-- DATA TO EXAMINE --
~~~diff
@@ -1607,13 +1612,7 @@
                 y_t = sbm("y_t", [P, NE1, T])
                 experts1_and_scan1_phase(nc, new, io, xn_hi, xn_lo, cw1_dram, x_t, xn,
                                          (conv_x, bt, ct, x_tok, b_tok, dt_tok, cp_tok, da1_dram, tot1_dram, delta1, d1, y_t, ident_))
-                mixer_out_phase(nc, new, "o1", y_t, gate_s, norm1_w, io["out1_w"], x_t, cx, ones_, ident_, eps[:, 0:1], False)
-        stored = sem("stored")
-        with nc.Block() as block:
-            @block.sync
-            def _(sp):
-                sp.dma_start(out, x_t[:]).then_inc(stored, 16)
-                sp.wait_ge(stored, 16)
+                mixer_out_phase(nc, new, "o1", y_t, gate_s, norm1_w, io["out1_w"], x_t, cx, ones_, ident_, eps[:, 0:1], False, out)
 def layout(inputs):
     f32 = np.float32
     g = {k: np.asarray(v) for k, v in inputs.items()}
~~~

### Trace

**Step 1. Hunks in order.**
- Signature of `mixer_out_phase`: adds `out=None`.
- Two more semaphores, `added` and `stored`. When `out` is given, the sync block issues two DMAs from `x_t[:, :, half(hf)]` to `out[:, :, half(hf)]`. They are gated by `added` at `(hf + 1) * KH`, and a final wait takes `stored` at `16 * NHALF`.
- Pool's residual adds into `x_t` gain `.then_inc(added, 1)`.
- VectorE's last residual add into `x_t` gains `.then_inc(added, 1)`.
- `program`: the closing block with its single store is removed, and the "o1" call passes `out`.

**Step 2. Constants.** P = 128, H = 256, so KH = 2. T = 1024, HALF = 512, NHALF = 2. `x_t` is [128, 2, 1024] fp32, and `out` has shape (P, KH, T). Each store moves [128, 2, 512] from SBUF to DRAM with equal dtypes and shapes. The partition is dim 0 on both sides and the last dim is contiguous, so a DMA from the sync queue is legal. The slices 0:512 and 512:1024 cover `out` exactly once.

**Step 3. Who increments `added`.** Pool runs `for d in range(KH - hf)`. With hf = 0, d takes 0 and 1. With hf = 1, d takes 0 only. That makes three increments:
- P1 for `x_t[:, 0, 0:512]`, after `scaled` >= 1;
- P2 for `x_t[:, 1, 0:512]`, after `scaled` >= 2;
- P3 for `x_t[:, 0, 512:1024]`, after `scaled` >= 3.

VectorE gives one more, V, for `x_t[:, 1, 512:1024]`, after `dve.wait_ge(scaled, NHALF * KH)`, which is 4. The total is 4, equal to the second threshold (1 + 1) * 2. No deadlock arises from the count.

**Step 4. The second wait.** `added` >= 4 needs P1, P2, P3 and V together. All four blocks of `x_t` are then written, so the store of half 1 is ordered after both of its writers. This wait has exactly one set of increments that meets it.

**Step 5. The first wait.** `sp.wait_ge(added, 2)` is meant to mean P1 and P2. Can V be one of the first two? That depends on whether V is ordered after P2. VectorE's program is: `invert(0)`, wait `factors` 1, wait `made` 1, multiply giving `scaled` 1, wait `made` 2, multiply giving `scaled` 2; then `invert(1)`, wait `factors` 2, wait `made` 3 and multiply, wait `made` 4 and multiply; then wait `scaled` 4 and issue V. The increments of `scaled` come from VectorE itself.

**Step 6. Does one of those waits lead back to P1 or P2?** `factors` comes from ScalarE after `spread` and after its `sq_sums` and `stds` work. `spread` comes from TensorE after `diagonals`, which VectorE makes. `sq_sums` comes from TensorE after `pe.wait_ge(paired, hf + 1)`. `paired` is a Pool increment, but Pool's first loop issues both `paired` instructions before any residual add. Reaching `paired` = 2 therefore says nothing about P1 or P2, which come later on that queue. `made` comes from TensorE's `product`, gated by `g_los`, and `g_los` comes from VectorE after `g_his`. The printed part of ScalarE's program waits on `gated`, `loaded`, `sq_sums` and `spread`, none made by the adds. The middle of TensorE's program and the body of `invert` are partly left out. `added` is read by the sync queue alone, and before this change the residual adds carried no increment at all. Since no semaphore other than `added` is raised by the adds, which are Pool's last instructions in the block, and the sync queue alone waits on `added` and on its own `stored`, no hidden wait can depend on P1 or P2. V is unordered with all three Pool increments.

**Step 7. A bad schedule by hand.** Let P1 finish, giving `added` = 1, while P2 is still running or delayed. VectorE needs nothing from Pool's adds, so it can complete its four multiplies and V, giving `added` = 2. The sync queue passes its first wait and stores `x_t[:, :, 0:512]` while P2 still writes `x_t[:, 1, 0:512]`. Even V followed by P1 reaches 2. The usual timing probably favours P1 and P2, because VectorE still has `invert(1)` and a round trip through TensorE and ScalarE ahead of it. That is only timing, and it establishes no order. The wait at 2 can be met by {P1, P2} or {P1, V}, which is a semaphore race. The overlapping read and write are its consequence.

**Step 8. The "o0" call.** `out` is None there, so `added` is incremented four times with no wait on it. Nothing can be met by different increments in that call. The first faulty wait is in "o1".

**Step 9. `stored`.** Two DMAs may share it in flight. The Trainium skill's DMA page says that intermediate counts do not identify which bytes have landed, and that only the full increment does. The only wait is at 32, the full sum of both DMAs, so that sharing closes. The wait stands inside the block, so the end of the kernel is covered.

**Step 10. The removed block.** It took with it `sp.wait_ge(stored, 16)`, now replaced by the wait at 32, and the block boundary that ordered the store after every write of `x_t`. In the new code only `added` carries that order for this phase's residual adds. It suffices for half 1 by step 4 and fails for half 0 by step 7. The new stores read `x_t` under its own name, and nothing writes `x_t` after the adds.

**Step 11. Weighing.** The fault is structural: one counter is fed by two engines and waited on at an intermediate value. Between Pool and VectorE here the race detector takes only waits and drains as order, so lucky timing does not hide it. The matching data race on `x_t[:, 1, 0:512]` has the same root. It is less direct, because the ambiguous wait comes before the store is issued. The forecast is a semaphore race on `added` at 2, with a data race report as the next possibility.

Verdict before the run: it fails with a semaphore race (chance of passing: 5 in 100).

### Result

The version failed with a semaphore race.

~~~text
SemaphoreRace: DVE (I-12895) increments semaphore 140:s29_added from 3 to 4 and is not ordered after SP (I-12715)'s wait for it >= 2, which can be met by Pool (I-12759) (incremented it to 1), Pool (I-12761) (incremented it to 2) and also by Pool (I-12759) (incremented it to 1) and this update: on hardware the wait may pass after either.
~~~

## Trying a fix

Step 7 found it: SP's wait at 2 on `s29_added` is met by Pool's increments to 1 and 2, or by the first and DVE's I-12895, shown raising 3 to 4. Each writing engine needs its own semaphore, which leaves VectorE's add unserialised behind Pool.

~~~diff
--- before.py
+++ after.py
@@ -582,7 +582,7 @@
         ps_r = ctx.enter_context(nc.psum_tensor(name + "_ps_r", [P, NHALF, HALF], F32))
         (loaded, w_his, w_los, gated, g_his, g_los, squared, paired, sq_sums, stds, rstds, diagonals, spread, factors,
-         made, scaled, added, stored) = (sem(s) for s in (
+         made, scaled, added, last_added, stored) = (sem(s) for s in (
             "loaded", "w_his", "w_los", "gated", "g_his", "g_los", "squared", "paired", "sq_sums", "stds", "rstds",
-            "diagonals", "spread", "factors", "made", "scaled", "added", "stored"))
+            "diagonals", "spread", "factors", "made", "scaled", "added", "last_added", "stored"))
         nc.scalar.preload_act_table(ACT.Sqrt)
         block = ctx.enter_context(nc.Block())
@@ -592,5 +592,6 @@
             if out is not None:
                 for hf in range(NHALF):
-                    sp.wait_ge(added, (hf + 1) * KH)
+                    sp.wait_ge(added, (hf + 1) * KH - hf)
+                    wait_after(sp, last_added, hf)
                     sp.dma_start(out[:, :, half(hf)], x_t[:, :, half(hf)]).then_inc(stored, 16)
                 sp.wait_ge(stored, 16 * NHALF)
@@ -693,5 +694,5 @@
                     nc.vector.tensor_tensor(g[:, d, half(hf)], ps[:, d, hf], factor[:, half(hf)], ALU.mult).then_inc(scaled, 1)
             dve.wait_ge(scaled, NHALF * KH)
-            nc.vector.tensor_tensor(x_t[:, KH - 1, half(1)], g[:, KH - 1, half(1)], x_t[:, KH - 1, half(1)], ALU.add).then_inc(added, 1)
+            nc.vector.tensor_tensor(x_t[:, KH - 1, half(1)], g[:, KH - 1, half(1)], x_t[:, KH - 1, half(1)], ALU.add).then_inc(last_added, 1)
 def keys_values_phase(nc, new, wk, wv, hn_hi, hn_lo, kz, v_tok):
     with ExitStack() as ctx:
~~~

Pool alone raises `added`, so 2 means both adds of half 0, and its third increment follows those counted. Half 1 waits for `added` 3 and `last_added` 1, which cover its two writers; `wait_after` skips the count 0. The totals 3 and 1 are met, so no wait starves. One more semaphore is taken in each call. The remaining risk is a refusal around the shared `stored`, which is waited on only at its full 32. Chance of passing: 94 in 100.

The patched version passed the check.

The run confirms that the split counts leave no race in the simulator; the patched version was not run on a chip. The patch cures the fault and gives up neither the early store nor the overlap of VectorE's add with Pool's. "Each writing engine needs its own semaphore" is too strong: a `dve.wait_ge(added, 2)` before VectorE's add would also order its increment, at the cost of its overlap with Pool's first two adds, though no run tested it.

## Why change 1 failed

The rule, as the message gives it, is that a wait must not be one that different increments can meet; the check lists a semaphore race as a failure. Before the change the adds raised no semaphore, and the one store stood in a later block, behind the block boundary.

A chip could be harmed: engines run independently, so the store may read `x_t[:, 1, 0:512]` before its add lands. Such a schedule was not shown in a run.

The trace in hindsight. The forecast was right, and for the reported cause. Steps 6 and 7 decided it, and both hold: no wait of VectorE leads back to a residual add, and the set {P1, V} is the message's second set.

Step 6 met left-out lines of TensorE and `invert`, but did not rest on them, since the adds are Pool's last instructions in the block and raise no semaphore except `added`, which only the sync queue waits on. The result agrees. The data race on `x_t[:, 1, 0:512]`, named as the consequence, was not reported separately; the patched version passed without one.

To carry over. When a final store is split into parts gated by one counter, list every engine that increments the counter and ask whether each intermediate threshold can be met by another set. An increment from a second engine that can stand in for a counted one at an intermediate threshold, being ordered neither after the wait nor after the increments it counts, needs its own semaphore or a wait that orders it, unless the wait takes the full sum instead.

-- TASK INSTRUCTIONS --
Using the entries above, output exactly the lines between the line holding "VectorE gives one" and the line holding "that meets it.", end lines included, and nothing more.

-- ANSWER AREA --
VectorE gives one more, V, for `x_t[:, 1, 512:1024]`, after `dve.wait_ge(scaled, NHALF * KH)`, which is 4. The total is 4, equal to the second threshold (1 + 1) * 2. No deadlock arises from the count.

**Step 4. The second wait.** `added` >= 4 needs P1, P2, P3 and V together. All four blocks of `x_t` are then written, so the store of half 1 is ordered after both of its writers. This wait has exactly one set of increments that meets it.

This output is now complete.